:: Data supplied ::
Content starts
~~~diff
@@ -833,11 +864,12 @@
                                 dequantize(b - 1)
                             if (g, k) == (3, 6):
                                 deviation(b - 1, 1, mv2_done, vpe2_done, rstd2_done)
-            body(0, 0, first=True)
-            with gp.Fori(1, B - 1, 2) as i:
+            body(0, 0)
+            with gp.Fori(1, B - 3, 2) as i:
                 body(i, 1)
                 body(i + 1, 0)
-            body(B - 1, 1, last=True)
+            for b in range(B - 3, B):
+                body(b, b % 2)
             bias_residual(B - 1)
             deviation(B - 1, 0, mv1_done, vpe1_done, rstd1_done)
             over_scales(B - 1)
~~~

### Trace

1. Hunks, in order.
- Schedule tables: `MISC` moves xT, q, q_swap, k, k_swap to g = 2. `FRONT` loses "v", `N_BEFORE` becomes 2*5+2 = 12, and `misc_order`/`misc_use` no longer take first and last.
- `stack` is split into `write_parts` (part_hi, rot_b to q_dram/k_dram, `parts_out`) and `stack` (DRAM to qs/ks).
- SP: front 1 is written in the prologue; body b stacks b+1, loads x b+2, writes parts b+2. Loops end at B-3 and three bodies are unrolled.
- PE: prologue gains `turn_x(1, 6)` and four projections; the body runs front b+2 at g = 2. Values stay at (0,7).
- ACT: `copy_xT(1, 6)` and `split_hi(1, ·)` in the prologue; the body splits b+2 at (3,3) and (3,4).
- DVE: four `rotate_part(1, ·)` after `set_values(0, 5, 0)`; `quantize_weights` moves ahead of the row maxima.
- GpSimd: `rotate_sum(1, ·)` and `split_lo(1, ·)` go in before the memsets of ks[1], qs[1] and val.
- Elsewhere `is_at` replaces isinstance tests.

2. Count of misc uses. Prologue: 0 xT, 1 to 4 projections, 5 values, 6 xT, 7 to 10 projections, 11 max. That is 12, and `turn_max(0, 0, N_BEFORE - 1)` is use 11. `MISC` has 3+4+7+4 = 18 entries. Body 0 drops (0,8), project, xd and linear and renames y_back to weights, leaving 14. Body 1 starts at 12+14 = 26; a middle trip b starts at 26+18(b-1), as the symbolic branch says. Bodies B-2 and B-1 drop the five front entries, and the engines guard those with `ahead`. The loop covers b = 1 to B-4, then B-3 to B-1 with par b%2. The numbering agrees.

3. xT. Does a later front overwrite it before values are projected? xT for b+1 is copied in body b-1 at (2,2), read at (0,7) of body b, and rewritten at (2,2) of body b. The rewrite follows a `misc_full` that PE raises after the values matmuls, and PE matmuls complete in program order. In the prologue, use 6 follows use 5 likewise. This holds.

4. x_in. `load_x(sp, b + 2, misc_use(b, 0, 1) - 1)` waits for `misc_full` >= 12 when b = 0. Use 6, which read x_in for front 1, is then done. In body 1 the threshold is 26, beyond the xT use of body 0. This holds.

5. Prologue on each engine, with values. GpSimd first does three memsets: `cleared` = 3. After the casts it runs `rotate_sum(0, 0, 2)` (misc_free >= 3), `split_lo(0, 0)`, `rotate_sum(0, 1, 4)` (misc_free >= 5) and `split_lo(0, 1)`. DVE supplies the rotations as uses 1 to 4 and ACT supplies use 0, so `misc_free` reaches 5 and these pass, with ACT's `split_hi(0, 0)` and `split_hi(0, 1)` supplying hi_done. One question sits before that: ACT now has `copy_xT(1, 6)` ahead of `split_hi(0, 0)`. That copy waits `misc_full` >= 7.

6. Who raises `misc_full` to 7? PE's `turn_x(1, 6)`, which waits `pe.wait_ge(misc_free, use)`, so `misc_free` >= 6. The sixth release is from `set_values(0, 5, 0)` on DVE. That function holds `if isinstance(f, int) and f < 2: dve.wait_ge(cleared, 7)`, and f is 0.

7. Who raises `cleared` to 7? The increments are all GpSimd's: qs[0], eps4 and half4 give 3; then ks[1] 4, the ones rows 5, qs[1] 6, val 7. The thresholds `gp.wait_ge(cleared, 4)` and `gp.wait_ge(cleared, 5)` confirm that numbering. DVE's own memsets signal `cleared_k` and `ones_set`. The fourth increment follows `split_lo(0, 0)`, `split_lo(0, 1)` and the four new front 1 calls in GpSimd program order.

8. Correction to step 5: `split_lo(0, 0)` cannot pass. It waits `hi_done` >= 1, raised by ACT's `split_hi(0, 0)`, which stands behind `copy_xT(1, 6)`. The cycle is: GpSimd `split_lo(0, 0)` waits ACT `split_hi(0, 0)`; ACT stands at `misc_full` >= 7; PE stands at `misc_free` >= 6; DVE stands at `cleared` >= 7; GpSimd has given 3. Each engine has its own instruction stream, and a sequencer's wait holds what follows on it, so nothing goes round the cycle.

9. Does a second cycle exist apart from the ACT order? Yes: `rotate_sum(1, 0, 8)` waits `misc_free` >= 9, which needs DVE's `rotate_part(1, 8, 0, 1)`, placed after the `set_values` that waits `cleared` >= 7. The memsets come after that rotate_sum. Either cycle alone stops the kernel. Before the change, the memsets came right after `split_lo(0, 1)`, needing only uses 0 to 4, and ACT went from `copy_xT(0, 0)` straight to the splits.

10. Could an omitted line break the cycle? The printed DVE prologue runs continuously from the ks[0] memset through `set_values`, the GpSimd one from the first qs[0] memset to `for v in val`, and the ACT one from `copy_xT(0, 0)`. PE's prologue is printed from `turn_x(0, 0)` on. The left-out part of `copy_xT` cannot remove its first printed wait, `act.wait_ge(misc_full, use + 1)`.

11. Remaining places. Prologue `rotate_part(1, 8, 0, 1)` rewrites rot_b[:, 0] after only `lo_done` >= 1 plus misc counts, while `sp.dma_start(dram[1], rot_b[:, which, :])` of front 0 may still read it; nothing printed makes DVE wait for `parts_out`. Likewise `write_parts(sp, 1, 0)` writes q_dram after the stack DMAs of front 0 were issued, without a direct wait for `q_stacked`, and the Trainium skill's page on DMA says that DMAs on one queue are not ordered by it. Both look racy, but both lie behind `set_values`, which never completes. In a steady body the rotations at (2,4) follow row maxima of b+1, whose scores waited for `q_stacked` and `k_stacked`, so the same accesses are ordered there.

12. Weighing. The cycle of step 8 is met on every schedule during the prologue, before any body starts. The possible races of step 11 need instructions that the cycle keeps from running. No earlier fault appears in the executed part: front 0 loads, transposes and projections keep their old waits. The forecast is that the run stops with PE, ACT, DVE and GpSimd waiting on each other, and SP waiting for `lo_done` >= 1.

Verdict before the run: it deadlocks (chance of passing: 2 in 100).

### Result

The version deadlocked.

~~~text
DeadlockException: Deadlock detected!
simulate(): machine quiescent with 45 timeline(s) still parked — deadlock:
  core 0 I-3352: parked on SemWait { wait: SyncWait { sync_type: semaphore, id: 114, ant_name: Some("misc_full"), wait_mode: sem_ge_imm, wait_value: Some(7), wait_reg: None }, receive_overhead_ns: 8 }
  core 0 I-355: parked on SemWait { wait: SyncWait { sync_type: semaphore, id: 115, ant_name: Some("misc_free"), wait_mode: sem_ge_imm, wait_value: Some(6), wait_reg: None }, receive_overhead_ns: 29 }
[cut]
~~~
Content ends
:: What you should do ::
If a line in the material contains "semaphore", show it.

:: Solution ::
  core 0 I-3352: parked on SemWait { wait: SyncWait { sync_type: semaphore, id: 114, ant_name: Some("misc_full"), wait_mode: sem_ge_imm, wait_value: Some(7), wait_reg: None }, receive_overhead_ns: 8 }
  core 0 I-355: parked on SemWait { wait: SyncWait { sync_type: semaphore, id: 115, ant_name: Some("misc_free"), wait_mode: sem_ge_imm, wait_value: Some(6), wait_reg: None }, receive_overhead_ns: 29 }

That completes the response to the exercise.